Q: How long can I keep a bag of SlantShack Jerky?
A: We recommend consumption within one month, though we doubt it will last that long.
Q: How is jerky made?
A: We'd be insane to tell you...
Step 1: Thinly slice beef. Step 2: Marinate beef in Top Secret SSJ Marinades for a top secret amount of time. Step 3: Cook beef slices in top secret grade dehydrator oven (keep the oven vents closed and the temperature set to SECRET for the first SECRET hours, then open the vents, and continue to cook at SECRET degrees for another SUPER SECRET hours). Remove from oven, glaze (as desired), apply spice rub (as desired), and add additional toppings [as desired]. Jerky has never been so simple.
Q: What kind of beef do you use?
A: We offer two kinds of beef: grass-fed beef from Vermont Highland Cattle and simple USDA choice. We like to give our customers options, in case you couldn't tell.
Q: I have allergies.
A: Oh so you have allergies, do you? Well, you should be careful. Our jerky has SOY and WHEAT, and quite a few spices as well. Click here for a full list of ingredients found in our jerky.
Q: What exactly goes on in the SlantShack Experimental Laboratories?
A: One of the primary missions of SlantLabs is to discover bold, adventurous flavors, as well as coming up with innovative, alternative ways to use and/or eat jerky. It's run by our executive chef and her borderline schizophrenic lab assistant.
Q: First word that pops into your head?
A: Climax
Q: Yours or mine?
A: Mine (meaning yours)
Q: Haven’t I seen you guys somewhere?
A: Maybe you should just mind your own business...
Sorry about that. You may have seen us at the Greenpoint Food Market in Brooklyn! WHAT UP JOANN!
Q: Will you go out with me?
A: One of us will definitely go out with you.

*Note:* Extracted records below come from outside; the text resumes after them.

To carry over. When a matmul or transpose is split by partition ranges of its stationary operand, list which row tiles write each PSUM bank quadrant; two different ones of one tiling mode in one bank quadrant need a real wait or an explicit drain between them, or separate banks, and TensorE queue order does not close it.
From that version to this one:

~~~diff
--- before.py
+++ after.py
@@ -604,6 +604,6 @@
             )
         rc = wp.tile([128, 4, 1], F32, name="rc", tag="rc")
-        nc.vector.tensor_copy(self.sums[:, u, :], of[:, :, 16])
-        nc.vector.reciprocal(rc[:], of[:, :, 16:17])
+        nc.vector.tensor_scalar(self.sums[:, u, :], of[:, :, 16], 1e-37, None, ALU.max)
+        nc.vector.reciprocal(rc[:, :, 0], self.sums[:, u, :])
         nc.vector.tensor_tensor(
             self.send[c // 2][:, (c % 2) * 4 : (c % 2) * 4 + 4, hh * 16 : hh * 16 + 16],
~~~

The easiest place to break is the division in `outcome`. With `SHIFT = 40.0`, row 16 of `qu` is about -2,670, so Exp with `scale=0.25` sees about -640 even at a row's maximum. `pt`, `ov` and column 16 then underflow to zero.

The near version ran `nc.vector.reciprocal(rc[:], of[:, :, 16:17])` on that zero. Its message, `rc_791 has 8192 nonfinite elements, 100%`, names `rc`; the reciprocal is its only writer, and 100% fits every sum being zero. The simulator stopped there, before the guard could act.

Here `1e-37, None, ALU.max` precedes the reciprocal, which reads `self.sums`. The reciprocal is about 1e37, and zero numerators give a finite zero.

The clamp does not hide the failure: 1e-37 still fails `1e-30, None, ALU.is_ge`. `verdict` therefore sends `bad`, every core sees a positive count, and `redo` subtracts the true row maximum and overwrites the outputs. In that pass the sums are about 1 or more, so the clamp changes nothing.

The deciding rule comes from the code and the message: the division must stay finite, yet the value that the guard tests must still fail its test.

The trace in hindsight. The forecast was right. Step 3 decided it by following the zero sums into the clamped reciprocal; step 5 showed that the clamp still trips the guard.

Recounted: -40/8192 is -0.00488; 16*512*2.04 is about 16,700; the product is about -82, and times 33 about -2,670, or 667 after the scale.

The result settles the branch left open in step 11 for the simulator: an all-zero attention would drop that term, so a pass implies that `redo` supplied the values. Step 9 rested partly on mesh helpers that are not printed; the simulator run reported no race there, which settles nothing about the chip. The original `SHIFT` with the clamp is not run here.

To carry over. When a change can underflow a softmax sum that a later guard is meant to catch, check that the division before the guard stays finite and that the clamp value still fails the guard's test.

Q: You guys seem like connoisseurs. Do you recommend pairing jerky with any other foods?
A: Yes. Our jerky can be used on a variety of ways. Try it on salads, on crackers with a nice cheese, with nuts and fruit,
Q: I ordered my jerky two weeks ago, and I’m starving. Where the hell is it?

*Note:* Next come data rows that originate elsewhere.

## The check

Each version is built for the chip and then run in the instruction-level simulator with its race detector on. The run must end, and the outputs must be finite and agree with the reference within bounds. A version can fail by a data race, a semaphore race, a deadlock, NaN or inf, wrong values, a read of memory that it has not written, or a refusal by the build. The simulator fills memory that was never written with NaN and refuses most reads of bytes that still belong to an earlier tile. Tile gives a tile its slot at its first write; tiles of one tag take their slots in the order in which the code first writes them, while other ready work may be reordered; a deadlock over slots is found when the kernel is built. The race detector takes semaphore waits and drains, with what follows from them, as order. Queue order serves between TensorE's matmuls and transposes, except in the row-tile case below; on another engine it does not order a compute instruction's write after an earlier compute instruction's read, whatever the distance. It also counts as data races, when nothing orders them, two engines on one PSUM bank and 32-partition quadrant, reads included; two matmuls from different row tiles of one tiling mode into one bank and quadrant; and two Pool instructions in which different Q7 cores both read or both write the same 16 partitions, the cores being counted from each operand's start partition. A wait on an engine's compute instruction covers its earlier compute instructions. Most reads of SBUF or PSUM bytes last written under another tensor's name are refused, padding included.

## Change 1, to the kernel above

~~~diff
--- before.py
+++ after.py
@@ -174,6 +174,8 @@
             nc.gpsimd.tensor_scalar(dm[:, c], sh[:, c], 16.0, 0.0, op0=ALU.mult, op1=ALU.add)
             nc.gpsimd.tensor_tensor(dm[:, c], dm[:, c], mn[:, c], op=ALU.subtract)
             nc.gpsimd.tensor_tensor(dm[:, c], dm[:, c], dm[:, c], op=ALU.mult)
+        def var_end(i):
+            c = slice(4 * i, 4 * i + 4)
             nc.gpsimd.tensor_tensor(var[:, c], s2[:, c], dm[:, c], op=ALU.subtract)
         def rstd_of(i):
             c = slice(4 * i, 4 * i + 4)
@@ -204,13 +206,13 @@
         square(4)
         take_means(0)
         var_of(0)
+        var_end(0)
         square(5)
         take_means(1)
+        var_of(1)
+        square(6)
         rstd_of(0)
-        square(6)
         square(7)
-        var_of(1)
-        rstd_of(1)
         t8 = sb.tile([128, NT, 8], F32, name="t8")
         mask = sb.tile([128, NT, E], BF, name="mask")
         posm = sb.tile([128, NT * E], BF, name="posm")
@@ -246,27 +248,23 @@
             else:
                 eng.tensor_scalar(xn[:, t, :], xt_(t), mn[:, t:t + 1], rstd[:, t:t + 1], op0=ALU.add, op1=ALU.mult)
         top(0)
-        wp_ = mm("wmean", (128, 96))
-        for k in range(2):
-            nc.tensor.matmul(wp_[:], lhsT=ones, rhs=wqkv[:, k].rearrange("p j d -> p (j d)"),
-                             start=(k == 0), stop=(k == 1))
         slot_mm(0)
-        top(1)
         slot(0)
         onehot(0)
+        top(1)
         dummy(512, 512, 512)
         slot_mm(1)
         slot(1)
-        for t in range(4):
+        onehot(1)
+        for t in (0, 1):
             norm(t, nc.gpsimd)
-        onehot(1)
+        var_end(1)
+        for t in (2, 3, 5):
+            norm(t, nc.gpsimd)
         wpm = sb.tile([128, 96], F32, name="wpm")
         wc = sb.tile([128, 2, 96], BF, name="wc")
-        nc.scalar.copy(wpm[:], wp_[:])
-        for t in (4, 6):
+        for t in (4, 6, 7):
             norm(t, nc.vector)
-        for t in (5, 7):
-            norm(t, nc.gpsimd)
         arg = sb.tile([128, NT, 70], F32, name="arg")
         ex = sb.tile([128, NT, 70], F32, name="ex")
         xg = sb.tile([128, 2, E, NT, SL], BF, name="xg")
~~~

A: Patience my pet. As each order is hand-crafted to your liking, it may some time. If you are truly concerned that your order has been forgotten or misplaced or eaten, please contact us at jerkme@slantshackjerky.com
Q: Will my girlfriend like jerky?
A: Everybody likes jerky. If she doesn't, we've got plenty of fine female customers we can hook you up with who aren't prude.
Q: Will my parents/grandparents like jerky?

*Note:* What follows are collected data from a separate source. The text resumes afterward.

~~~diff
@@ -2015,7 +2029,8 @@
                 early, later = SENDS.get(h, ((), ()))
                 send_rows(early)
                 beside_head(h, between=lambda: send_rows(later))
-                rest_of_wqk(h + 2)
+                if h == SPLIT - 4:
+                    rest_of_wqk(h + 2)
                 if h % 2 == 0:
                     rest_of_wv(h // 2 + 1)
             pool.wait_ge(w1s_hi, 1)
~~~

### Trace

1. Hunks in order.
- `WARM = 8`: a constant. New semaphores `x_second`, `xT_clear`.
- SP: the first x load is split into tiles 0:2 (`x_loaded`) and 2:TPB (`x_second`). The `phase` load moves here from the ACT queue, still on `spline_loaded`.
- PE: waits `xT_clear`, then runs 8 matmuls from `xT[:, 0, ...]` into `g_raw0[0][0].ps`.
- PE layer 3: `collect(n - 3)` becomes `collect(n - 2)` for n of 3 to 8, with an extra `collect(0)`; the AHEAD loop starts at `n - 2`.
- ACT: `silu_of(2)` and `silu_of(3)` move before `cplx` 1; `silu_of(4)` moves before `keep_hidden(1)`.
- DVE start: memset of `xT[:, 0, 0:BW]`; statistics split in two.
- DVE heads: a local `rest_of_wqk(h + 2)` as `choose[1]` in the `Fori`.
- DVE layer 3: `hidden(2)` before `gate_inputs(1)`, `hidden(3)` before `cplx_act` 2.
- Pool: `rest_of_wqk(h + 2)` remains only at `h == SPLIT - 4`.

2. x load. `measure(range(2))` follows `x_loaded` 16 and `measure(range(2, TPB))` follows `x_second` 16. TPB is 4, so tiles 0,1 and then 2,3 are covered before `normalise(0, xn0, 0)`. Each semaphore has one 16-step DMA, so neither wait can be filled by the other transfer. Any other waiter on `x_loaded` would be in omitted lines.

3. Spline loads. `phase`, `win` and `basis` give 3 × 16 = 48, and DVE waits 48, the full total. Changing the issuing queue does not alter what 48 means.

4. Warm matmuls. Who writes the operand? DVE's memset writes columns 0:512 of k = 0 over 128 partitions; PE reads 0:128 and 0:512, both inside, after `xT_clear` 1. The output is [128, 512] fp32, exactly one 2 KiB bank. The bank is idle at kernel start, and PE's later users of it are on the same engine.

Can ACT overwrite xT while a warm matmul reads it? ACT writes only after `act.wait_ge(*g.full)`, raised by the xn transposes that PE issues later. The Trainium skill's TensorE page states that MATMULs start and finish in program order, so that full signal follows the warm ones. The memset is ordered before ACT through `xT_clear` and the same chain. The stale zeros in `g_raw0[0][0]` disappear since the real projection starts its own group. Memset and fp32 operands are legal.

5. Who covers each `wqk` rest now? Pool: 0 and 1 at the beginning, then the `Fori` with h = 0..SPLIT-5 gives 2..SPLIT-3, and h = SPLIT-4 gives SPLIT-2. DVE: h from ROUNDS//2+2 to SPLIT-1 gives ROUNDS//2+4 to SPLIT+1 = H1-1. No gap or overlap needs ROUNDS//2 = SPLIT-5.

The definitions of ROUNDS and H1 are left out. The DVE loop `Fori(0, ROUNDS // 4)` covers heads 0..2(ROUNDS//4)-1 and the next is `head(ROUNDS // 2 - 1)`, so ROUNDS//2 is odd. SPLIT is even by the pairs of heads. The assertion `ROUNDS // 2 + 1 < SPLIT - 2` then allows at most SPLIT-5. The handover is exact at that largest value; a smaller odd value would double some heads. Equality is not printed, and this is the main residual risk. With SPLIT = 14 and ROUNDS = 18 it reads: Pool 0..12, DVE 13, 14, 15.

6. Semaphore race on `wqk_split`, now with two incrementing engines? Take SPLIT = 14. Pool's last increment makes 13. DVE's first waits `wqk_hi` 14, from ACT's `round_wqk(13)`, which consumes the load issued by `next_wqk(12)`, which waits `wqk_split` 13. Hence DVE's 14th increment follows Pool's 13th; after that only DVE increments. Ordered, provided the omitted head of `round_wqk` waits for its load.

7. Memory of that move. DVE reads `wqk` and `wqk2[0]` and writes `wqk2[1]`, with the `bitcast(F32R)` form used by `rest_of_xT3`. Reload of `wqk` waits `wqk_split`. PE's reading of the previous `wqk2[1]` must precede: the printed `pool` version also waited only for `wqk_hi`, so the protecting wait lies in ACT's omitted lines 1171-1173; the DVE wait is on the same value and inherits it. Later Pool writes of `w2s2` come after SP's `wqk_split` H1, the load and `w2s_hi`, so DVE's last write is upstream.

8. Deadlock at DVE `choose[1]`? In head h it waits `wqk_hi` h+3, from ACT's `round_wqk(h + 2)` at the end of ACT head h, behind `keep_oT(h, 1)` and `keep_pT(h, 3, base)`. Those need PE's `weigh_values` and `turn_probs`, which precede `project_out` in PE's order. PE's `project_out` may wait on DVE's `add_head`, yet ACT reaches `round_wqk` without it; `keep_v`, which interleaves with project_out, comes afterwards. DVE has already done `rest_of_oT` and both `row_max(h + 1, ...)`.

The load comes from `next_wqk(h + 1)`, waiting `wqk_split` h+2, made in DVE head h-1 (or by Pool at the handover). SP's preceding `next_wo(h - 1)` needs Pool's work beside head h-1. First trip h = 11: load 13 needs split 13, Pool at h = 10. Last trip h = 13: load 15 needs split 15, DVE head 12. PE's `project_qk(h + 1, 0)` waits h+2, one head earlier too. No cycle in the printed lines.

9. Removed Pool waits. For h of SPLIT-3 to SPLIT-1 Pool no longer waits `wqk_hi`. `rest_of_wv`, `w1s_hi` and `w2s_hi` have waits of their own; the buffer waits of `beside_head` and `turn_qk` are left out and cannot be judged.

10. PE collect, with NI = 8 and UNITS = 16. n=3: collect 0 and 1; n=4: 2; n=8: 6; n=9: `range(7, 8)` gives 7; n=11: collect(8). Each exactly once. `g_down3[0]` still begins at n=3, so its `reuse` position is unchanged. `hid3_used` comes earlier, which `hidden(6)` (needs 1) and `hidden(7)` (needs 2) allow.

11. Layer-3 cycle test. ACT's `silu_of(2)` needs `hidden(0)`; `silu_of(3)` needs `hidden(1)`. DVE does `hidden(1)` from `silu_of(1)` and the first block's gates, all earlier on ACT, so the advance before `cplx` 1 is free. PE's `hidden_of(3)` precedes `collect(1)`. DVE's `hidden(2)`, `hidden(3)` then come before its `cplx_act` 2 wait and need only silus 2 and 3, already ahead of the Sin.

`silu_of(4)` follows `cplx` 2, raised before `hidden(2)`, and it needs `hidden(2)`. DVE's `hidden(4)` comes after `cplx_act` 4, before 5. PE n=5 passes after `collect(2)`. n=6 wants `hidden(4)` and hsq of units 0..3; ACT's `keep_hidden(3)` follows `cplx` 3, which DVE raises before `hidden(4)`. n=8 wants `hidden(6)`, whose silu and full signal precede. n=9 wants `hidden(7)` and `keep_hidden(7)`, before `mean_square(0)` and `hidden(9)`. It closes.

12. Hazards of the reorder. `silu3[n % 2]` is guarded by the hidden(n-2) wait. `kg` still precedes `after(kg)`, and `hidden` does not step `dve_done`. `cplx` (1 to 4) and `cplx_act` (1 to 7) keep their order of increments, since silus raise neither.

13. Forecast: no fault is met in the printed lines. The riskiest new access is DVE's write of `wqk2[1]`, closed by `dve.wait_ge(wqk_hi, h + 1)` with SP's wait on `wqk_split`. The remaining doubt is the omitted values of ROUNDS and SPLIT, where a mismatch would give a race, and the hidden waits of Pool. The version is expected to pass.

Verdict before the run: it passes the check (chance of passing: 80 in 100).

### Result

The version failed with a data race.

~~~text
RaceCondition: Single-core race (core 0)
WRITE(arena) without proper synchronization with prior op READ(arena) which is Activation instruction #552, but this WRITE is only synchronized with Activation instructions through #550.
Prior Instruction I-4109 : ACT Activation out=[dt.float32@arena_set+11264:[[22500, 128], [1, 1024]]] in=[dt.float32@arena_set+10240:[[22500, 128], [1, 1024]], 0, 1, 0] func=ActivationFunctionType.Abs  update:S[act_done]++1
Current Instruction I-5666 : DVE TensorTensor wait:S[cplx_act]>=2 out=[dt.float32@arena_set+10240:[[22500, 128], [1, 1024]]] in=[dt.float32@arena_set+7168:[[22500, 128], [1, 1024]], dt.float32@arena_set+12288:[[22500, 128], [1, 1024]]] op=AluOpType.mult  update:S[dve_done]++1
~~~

A: This all depends on the state of their teeth/dentures. Jerky does require some chewing, and some elderly may be too haunted by their dentist’s orders to enjoy. Oh well, more for you!
Q: Who is Jerk McGurk?
A: Jerk McGurk is the patron saint of the SlantShack. He has ensured the relative structural integrity of the Shack for three years while its inhabitants perfected 21st century jerky.
Q: Who is Smokey Sanche?
A: Jerk McGurk's and SlantShack's greatest friend. He passed away in the summer of ’09.